1. Choose to grow perennial wildflower beds rather than lawn grass
wherever possible. This will provide food for insects and birds, and it will allow the
soil to become less compacted.
2. Mow lawns less frequently so that the grass is a little
shaggier. This will allow more organic matter to decay near the top layers and more
wildlife will use yard areas. People who have stopped mowing beneath young oaks have
noticed a big increase in the growth rate. The tree roots can increase their nutrient
uptake as the soil becomes loamier and begins to hold more water.
3. Leave lawn clippings on the lawn. This will encourage a more
natural cycle of nutrient flow.
4. Where possible, choose woodchuck mulching over bare ground or
short mowed grass.
5. If trillium, bloodroot, Dutchman breeches, toothwort, spring
beauties, etc. are still surviving in your yard, do not mow until these plants have
flowered and begin to brown up. This mowing delay will allow wildflowers to grow and
reproduce. They are beautiful surviving remnants of the original woodlands.

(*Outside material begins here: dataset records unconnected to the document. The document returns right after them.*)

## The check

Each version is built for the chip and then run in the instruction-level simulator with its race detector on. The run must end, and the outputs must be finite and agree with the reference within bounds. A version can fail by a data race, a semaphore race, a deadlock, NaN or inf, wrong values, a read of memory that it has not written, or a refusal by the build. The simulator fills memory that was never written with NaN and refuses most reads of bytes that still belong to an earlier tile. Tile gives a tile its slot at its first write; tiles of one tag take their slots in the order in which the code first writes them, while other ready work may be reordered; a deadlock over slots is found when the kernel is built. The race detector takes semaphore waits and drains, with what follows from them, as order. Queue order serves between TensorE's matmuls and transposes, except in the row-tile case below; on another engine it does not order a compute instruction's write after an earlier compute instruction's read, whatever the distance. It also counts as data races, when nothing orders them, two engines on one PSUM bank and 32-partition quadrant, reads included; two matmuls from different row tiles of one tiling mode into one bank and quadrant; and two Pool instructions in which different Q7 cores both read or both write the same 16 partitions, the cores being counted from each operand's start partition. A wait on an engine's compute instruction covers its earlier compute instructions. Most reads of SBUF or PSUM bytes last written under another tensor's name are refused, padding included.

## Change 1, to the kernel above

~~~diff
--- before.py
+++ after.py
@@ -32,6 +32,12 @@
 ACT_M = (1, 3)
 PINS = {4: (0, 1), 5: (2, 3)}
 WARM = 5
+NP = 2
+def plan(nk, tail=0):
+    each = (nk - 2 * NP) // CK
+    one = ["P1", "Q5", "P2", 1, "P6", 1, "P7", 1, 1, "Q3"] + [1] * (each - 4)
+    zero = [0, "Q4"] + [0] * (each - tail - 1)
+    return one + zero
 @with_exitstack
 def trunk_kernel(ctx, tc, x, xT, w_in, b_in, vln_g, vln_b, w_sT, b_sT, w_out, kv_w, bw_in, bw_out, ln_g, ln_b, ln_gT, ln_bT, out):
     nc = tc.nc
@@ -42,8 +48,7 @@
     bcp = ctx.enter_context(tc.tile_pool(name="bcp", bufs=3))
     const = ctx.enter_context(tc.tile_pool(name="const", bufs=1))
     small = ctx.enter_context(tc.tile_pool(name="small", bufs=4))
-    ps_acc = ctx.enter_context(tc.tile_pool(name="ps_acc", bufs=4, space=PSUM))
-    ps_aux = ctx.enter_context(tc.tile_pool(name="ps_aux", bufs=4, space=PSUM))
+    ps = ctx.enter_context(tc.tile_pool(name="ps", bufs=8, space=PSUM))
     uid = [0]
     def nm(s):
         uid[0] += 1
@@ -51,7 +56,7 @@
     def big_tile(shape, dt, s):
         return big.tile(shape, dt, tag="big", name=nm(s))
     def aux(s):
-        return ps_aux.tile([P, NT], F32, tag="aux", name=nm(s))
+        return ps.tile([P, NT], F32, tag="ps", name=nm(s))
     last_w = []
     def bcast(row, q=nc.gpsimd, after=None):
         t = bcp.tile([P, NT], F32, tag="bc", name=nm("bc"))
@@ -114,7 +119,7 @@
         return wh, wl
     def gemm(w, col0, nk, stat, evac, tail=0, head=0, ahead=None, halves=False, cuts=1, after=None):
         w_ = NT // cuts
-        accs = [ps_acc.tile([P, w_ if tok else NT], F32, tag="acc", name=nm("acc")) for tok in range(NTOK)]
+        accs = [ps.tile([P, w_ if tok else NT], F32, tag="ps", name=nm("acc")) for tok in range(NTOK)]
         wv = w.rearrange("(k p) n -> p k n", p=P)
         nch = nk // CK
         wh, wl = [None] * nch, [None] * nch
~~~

6. Do not allow wild areas with no lawn grass or mowing to become
brushed-over. When these areas become very brushy with buckthorn or native species like
wild cherries, they lose their populations of small plants. This leads to the problems of
drying, thinning topsoil and erosion. The seedlings of the largest and longest-lived
trees, oaks and hickories, will not grow up through these thickets. To remain healthy, a
woods or prairie in our area needs some periodic removal of brush.
7. When the ground is wet, keep machinery and trucks off your yard
and soil. Soil and tree roots are badly compacted and damaged by heavy equipment. Also try
not to bang trees with mowers or other machinery.
8. Avoid using chemicals on your yard because they may cause
premature tree death. Liquid fertilizers wind up in wetlands and streams where they kill
plants and animals. Use fertilizers composed of organic materials.
9. Try not to use much salt on driveways or sidewalks, as this only
adds increased stress to plants.
10. The genetic stock of trees from nurseries can be from almost
anywhere. An oak sapling from a nursery may have been grown from an acorn collected in
Kentucky. In contrast, the old trees on your property are survivors which have
incorporated the local climactic and biological influences into their genetic makeup.
Local trees are best adapted to this area and they should be maintained. Allow the wild
trees on your property to bear seedlings. To do this, simply stop moving a very small
section of your yard for one year and put small rabbit fences around the trees' seedlings
which have sprouted in the unmowed lawn area. Then resume mowing around these seedlings
and let them continue to grow.
11. Efforts to allow oak regeneration on residential properties is
especially recommended. The oaks are very long-lived, become very large, are adapted to
stressful weather conditions, and are less prone to decay or other defects than many of
our native trees. Also, the oaks are now in a period of die-off, due partially to the fact
that nobody thought to plant them in decades past. The walnuts and hickories are also
quite resistant to structural defects or rotting.
12. The following trees are not recommended for planting because of
their structural defects and diseases: Norway maple, silver maple, green ash, Siberian
elm.
13. If they aren't posing a danger, leave dead tree trunks to decay
on their own. They will be used by birds, insects and fungi.